Red Hat's Leigh Day talks about Linux, open-source development, and most importantly, how these things help people enjoy video games.
Red Hat is probably not a company that comes to mind when you think of major names in gaming, but on the Linux platform, they’ve been supplying open-source development tools to users for years, and sometimes, that coincided with the video game landscape. At DreamHack Atlanta, Red Hat went full-out on engaging with the gaming community and taking a bigger role in gaming for the Linux platform.
We caught up to Red Hat VP of Marketing Communications, Leigh Day, to talk about DreamHack Atlanta and Red Hat’s dedication to greater involvement with gaming and game development on their platform.
Growing with The Gaming Community
With such strong support of open-source development and tools, Red Hat has always been in proximity to gaming development, among other things. In recognition of that, Day claims the appearance of Red Hat at DreamHack and their most recent efforts are built upon bringing gamers and developers together.
“We want to build our brand’s affinity with the gaming community,” said Leigh. “It’s not really a hard business goal, so much as a community-focused goal.

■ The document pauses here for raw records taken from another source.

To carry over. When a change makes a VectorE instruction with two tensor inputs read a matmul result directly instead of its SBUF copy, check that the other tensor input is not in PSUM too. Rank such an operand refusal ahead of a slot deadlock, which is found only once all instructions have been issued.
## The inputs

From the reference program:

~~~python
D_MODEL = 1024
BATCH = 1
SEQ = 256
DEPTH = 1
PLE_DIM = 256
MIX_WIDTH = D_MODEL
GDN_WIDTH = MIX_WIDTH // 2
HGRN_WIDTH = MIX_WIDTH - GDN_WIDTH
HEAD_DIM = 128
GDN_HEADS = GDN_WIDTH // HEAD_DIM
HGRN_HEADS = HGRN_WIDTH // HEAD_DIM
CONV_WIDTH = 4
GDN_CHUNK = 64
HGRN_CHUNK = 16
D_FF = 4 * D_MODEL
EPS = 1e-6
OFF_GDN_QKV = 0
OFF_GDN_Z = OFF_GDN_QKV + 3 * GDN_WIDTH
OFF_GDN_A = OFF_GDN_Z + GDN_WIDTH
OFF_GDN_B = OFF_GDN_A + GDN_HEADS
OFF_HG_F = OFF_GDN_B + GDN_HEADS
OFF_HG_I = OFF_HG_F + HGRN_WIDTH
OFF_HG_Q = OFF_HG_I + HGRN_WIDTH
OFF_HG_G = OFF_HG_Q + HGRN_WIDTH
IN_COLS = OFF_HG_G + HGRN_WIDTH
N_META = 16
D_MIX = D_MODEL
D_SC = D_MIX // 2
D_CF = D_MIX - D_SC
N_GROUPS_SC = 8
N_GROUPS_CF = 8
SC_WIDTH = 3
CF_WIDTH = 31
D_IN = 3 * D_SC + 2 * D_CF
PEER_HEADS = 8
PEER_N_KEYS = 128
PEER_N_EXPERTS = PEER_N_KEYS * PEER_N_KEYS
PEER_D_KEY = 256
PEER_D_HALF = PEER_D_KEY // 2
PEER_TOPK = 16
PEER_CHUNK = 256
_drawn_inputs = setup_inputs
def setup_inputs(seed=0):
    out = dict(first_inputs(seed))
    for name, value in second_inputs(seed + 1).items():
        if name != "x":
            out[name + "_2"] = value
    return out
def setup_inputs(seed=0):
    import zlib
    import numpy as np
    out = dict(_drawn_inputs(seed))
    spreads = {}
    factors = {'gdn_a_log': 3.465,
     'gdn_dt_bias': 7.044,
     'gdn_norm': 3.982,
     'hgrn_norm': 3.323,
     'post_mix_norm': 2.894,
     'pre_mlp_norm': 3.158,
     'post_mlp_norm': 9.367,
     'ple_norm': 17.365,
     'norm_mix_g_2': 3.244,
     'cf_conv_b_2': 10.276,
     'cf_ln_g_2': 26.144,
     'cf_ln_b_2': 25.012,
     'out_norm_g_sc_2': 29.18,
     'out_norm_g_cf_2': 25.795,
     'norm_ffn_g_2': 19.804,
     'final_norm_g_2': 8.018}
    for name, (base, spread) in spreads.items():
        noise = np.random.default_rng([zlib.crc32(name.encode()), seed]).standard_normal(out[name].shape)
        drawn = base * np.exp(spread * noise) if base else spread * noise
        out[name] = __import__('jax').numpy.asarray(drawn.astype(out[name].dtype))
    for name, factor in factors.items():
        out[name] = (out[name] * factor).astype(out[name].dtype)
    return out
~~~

We definitely support and applaud others contributing to open-source and gaming communities, so it’s really that we’re out to celebrate all these like-minded people.”
To that end, Red Hat set out to be an active part of DreamHack, hoping to bring many folks in to talk to other Linux users both in the Red Hat community and in gaming development in general. It was the desire to have that conversation with fans and bring new ones together in one place that Red Hat was seeking. It was this community initiative that set the stage for Red Hat at DreamHack Atlanta.
“We love the idea of convening with like-minded people,” continued Leigh. “And we like the idea of certain parallels between the gaming communities and the Red Hat communities where they’re coming together and working towards a common goal. It’s not much different from forming teams in online gaming to sync up with players you like and win. And there’s definitely a major crossover between technologists who are interested in Red Hat or actively working on Red Hat and the gaming community. We find that a lot of our engineers and the people we work with are actively into gaming and we want to support them.”
The Latest in Red Hat Linux
Of course, it’s prime opportunity for Red Hat to show off the latest efforts they’ve been working on when it comes to their own technology as well. The company just came out with the Red Hat Enterprise Linux 8 beta platform, which was meant to streamline a lot of processes when it came to programming and accessibility. That said, Leigh says that even the new beta is a part of that community engagement.
“It’s the Red Hat way to launch betas out into the world so we can get eyes on testing and create visibility so that we can work closely with our communities and show off what’s to come instead of doing a hard launch,” said Leigh. Most certainly, DreamHack Atlanta was a great place to do just that for visiting newcomers and familiar programmers alike.
Linux still might not be the first thought that comes to mind when thinking of PC gaming, but that has been changing over time. The platform has shown itself to be incredibly versatile and stable, attracting many users around the world. The growing popularity of Linux is such that a recent IDC InfoBrief showed that Linux was the only OS that was growing and would continue to grow at a global level through 2018 and into the future. It’s a fact that Leigh Day delights in when it comes to the growing community.
“These days, it’s getting to be more common that most games are software-as-a-service model and so it doesn’t matter what the underlying operating system is in a lot of cases,” Leigh claimed. “In previous years, fewer applications were available on the Linux system, but as time goes on and tech gets more pervasive, it’s less about the operating system and more about what you’re able to run on your system. Linux is the fastest growing platform in the world with a huge developer following and one of our missions is to create more affinity with those developers to develop on our platform. Fortunately, we’re seeing it happen a lot with our open-share platform.”
A Natural Fit Between Gaming & Red Hat
Leigh Day actually came from a background in the PC gaming industry. Having been at Red Hat for 20 years now, she sees more than her fair share of parallels between users of Red Hat Linux and PC gaming communities.
“We’re definitely about inclusivity in our business and development and I think that’s something that appeals to both the majority of players and developers. Between gaming and Red Hat users, we like facilitating the opportunity of people to join up and share. It’s what we’re all about. That synergy has been very apparent with the gaming community.”
That said, Leigh hopes to see more out of these events and opportunities as more people take a chance on Linux and the Red Hat toolbox.
“If there was a business-level goal, it’s that we’d love to attract more developers to create on our platform,” Leigh explained. “Especially in regard to the gaming community, the more developers we can attract to our community the better. To that end, we’re trying to make our systems as open, accessible, and user-friendly as possible.”
Indeed, with appearances at events like DreamHack where BYOC (Bring-Your-Own-Computer) events are common place, Red Hat seems to be actively on its way to making itself known both inside and outside the Linux community. As Linux continues to grow, it may just be that we see more out both the platform and Red Hat carrying the Linux flag proudly into the gaming community.